Liolaemus jamesi
- Conservation status: Least Concern (IUCN 3.1)

Scientific classification
- Kingdom: Animalia
- Phylum: Chordata
- Class: Reptilia
- Order: Squamata
- Suborder: Iguania
- Family: Liolaemidae
- Genus: Liolaemus
- Species: L. jamesi
- Binomial name: Liolaemus jamesi (Boulenger, 1891)
- Synonyms: Ctenoblepharis jamesi Boulenger, 1891; Liolaemus jamesi — Cei, 1979;

= Liolaemus jamesi =

- Genus: Liolaemus
- Species: jamesi
- Authority: (Boulenger, 1891)
- Conservation status: LC
- Synonyms: Ctenoblepharis jamesi , Boulenger, 1891, Liolaemus jamesi , — Cei, 1979

Species of lizard

Liolaemus jamesi, also known commonly as James' tree iguana, James's tree iguana, and el jararanco de James in South American Spanish, is a species of lizard in the family Liolaemidae.

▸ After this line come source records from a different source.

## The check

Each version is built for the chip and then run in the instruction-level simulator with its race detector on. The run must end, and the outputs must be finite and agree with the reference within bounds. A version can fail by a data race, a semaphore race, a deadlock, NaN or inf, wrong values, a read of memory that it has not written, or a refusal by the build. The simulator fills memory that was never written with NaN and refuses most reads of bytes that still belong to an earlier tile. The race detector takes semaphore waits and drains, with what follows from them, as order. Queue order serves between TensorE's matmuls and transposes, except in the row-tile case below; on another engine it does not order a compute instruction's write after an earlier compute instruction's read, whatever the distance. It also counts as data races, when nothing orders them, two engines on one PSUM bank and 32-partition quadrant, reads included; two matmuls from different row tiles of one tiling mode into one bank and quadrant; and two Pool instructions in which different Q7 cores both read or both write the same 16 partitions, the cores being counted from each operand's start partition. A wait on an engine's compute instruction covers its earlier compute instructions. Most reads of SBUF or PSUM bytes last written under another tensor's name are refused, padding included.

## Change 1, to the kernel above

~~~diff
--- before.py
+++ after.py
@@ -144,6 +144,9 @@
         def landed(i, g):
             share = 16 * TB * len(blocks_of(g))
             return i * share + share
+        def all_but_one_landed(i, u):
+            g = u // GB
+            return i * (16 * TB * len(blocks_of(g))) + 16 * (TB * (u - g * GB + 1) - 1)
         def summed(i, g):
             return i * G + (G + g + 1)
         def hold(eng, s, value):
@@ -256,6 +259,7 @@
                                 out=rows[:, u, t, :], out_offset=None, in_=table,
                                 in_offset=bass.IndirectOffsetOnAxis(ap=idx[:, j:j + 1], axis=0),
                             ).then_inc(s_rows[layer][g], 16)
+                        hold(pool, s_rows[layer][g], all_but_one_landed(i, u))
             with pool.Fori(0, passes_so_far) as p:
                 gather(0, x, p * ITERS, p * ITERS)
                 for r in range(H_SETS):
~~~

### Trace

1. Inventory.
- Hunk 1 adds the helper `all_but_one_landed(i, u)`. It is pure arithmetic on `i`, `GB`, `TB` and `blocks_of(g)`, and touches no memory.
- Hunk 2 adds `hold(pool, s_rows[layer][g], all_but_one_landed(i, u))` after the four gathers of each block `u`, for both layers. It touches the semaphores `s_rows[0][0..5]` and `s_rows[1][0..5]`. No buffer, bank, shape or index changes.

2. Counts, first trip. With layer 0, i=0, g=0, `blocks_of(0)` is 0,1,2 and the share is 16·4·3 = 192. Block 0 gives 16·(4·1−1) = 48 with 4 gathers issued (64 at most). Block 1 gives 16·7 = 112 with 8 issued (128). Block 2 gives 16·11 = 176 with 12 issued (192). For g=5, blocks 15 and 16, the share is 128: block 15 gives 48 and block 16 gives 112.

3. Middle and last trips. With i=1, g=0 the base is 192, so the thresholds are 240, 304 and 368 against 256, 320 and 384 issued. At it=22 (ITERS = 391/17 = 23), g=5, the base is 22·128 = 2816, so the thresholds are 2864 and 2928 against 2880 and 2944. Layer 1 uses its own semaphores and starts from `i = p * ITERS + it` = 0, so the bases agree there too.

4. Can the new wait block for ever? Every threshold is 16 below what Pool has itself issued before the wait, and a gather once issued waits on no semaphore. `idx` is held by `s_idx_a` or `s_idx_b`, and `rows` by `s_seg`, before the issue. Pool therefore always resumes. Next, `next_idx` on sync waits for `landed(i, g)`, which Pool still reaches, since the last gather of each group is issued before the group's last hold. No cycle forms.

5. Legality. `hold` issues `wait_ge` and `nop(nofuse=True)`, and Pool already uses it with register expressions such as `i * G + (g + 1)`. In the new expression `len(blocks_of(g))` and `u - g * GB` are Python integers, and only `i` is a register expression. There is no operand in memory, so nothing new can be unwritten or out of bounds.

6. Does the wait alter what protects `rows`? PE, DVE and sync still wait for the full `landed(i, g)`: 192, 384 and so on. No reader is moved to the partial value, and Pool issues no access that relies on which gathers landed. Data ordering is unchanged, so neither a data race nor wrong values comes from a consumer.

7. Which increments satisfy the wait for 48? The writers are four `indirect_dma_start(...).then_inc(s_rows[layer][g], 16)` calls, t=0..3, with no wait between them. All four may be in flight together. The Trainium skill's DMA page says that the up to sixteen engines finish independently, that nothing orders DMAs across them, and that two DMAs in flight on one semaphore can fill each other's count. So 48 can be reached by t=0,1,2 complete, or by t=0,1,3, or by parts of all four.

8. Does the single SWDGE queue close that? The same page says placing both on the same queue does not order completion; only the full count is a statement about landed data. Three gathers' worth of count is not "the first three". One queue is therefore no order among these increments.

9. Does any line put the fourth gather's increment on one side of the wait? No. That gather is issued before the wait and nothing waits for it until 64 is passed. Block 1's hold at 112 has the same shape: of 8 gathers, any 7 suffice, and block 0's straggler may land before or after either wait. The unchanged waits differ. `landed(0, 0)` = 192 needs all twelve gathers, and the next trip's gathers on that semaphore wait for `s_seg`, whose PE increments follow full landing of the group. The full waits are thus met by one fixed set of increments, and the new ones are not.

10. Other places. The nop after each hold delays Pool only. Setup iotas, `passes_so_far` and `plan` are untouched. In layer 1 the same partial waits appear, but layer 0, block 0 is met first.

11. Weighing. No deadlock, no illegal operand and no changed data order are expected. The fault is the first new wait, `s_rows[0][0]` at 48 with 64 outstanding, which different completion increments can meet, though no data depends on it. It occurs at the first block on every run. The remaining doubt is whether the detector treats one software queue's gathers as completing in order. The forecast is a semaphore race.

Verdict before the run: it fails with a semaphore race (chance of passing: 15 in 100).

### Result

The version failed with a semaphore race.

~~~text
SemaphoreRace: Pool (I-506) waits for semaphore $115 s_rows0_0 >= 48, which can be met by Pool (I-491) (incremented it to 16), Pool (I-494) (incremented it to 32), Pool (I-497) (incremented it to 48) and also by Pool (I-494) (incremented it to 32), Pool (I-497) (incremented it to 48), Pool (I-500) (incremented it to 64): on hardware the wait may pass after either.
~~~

The species is native to western South America. There are two recognized subspecies.

==Etymology==
The specific name, jamesi, is in honor of British businessman Henry Berkeley James (1846–1892), who collected natural history specimens in Chile.

==Geographic range==
L. jamesi is found in Bolivia and Chile.

==Habitat==
The preferred natural habitat of L. jamesi is rocky areas of sandy desert, at altitudes of 3,300–4,700 m.

==Behavior==
L. jamesi is terrestrial.

==Diet==
L. jamesi is omnivorous.

==Reproduction==
The mode of reproduction of L. jamesi has been described as viviparous, and as ovoviviparous.

==Subspecies==
Two subspecies are recognized as being valid, including the nominotypical subspecies.
- Liolaemus jamesi aymararum Veloso, Sallaberry, Navarro, Iturra, Valencia, Penna & Díaz, 1982
- Liolaemus jamesi jamesi (Boulenger, 1891)

Nota bene: A trinomial authority in parentheses indicates that the subspecies was originally described in a genus other than Liolaemus.